WFU-TLC / flc_discussion_board

A repository for discussing questions and issues in the Data Analysis with R (FLC)
https://wfu-tlc.github.io/
0 stars 0 forks source link

TIP: Keep variables, data table headers, AND code values in one_word format #11

Open adanieljohnson opened 5 years ago

adanieljohnson commented 5 years ago

Best practice for naming columns in data tables is to give each column a one-word or snake_case title. This makes it easier to call in the columns as variables. I learned this applies to the code values entered in the columns too.
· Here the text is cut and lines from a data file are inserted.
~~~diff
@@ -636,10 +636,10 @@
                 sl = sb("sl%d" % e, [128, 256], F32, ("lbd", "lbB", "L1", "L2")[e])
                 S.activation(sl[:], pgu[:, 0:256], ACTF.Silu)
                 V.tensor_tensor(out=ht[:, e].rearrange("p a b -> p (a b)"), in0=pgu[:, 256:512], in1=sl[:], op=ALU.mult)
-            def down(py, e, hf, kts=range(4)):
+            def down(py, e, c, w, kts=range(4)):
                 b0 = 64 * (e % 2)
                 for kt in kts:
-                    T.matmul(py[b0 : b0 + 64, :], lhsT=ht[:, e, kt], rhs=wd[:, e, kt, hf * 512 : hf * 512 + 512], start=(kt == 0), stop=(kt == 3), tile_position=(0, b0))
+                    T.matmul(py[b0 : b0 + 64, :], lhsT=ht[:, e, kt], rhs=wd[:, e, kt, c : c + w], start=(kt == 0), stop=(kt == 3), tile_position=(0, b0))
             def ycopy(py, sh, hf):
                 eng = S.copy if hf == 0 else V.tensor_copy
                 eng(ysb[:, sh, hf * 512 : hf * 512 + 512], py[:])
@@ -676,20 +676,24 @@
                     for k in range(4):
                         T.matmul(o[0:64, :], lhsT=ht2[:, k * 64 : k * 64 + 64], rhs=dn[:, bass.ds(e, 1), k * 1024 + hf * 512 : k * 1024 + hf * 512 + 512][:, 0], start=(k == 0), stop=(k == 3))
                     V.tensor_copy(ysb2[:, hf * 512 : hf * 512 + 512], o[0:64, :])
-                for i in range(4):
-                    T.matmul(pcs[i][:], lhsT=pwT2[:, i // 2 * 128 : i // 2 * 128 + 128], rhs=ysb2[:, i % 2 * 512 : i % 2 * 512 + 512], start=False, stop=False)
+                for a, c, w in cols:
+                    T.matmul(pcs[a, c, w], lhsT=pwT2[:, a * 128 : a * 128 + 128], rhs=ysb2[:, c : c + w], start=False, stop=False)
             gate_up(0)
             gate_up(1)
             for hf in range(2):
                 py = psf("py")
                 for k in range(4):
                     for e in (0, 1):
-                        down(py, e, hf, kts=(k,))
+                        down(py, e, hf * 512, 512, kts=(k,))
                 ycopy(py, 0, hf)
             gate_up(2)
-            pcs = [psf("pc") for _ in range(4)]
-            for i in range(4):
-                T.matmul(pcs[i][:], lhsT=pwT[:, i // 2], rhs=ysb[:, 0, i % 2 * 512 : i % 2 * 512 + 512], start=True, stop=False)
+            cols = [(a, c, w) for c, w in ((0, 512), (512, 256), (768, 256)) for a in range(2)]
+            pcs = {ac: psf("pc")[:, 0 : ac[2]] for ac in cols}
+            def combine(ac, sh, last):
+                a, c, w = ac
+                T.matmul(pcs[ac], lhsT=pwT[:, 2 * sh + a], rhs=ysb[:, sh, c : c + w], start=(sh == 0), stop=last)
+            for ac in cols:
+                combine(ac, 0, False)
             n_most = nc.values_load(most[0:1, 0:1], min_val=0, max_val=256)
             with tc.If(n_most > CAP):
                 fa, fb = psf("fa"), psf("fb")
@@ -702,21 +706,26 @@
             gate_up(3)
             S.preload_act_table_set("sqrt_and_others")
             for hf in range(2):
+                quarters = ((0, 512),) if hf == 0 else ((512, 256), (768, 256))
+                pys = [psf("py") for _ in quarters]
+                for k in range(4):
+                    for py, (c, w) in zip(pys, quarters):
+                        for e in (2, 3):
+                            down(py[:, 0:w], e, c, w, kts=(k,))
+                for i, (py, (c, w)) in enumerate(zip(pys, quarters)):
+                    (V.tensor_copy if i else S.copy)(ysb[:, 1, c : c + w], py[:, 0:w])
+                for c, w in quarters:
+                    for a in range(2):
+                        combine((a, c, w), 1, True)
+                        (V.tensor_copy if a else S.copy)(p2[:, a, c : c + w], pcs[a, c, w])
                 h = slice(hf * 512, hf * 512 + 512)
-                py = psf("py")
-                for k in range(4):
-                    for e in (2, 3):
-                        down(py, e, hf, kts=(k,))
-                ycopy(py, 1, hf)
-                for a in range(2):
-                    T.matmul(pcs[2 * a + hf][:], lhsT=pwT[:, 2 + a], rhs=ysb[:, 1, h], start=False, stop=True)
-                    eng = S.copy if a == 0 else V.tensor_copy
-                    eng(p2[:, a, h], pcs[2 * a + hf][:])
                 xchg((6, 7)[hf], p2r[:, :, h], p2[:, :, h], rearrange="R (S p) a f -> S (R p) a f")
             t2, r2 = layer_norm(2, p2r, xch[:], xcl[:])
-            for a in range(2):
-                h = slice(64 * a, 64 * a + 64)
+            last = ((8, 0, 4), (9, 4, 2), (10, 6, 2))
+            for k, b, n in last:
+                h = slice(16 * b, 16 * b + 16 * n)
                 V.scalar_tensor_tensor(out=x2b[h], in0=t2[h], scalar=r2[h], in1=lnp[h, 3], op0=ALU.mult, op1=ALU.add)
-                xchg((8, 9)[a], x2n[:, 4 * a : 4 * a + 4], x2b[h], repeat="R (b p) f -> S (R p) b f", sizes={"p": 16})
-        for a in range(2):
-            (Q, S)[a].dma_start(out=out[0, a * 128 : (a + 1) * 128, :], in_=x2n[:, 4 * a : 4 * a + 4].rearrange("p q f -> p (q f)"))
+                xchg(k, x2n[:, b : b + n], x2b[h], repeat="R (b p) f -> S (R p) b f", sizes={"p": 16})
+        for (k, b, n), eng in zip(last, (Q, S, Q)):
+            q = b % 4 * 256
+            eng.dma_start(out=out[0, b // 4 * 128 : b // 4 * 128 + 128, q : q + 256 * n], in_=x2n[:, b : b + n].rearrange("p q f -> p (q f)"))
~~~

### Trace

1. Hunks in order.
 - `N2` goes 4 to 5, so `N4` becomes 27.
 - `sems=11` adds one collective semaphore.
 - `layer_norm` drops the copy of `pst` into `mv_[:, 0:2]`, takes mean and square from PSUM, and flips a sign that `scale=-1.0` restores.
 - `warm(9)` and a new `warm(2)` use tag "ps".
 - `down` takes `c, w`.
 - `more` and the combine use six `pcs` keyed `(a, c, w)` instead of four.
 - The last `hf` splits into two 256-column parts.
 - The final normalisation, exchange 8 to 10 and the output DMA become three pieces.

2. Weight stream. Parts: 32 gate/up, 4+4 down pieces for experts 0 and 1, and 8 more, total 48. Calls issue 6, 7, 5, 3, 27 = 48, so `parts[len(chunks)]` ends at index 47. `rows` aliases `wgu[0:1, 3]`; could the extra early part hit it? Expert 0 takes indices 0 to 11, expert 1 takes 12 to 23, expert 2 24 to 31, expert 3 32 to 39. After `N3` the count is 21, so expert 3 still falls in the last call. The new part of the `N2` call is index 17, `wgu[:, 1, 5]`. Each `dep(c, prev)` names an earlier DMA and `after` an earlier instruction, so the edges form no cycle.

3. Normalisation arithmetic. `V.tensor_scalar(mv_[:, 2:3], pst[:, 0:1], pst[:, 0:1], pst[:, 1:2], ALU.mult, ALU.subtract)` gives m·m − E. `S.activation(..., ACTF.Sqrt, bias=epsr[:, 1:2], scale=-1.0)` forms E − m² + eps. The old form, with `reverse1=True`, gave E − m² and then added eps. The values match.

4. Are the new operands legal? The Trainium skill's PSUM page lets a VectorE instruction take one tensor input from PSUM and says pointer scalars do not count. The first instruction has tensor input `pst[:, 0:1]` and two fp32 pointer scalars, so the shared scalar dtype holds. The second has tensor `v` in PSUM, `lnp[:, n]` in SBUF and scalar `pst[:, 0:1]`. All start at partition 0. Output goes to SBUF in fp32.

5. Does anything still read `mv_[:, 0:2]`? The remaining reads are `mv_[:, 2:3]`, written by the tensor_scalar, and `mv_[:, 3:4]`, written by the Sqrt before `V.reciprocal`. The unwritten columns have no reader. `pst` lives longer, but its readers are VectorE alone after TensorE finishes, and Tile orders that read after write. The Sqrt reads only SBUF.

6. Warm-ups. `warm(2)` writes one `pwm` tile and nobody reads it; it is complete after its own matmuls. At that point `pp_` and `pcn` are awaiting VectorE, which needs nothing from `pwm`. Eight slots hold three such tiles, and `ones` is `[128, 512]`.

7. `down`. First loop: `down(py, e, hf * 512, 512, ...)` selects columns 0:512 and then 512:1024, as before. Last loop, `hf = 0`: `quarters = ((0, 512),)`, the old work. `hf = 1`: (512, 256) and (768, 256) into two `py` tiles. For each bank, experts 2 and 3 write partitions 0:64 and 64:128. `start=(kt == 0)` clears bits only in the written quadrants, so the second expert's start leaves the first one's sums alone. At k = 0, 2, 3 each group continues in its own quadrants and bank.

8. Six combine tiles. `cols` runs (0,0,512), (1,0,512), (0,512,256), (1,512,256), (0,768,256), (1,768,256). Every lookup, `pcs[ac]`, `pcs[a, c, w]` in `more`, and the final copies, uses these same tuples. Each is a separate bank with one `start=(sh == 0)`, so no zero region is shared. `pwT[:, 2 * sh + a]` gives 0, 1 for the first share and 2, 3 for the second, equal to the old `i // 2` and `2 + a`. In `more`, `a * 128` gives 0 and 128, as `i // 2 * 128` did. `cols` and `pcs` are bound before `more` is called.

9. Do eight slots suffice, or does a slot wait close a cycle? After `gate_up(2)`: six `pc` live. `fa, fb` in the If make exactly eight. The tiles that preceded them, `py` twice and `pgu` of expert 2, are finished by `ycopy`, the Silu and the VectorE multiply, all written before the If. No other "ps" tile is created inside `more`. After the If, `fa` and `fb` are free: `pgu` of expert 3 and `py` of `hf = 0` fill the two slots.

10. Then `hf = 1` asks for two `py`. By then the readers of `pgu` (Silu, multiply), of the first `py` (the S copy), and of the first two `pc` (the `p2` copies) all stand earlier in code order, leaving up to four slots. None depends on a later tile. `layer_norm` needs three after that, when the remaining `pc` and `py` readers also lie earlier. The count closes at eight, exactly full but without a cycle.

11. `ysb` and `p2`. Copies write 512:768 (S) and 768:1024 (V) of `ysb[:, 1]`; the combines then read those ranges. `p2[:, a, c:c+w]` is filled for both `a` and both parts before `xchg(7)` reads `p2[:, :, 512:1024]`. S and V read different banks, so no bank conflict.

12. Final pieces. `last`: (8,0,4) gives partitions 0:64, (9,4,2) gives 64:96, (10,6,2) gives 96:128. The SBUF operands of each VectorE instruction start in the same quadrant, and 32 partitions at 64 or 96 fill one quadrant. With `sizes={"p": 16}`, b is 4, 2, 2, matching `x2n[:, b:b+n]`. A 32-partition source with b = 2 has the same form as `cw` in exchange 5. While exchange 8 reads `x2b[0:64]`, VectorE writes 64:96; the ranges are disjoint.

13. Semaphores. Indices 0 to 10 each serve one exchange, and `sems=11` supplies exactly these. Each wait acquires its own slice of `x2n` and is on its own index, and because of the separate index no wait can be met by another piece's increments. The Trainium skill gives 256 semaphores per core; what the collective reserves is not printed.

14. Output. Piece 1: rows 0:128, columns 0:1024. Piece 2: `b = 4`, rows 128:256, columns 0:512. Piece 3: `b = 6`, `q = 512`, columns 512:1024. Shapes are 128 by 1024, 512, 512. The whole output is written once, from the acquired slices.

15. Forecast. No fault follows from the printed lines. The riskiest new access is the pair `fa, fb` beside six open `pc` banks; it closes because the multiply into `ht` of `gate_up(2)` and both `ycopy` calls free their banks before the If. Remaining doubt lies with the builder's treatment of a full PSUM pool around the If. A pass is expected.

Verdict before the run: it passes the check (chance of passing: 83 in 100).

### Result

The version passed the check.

At our last meeting I said I was having trouble using cor.test to get Pearson correlations on word frequencies. I could calculate it for one part of my dataset but other subsets failed to run properly. Jerid pointed out I used text with spaces and punctuation to code values in my CSV source file and suggested re-coding to simpler one-word terms. I used Search/Replace in Excel to switch my coding terms from/to:

Either extra spaces and punctuation was the problem, or I had a hidden typo, but simplifying the code terms solved the problem.

medewitt commented 5 years ago

@adanieljohnson great points and a good topic to discuss!

There is a function that can convert "improper" R names (e.g. spaces and invalid characters) to proper R names. It looks like the following:

names(your_data) <- make.names(names(your_data))

This function replaces all spaces with period and removes invalid characters. It is a quick trick to make proper title names.

Additionally, Karl Broman and Kara Woo wrote a neat journal article on organization of data in spreadsheets which is a great reference and located here. Both are avid R users AND biostats folks.

francojc commented 5 years ago

The janitor package also has a slew of functions for examining and cleaning data, including clean_names() to deal with non-conventional column names in data.frames.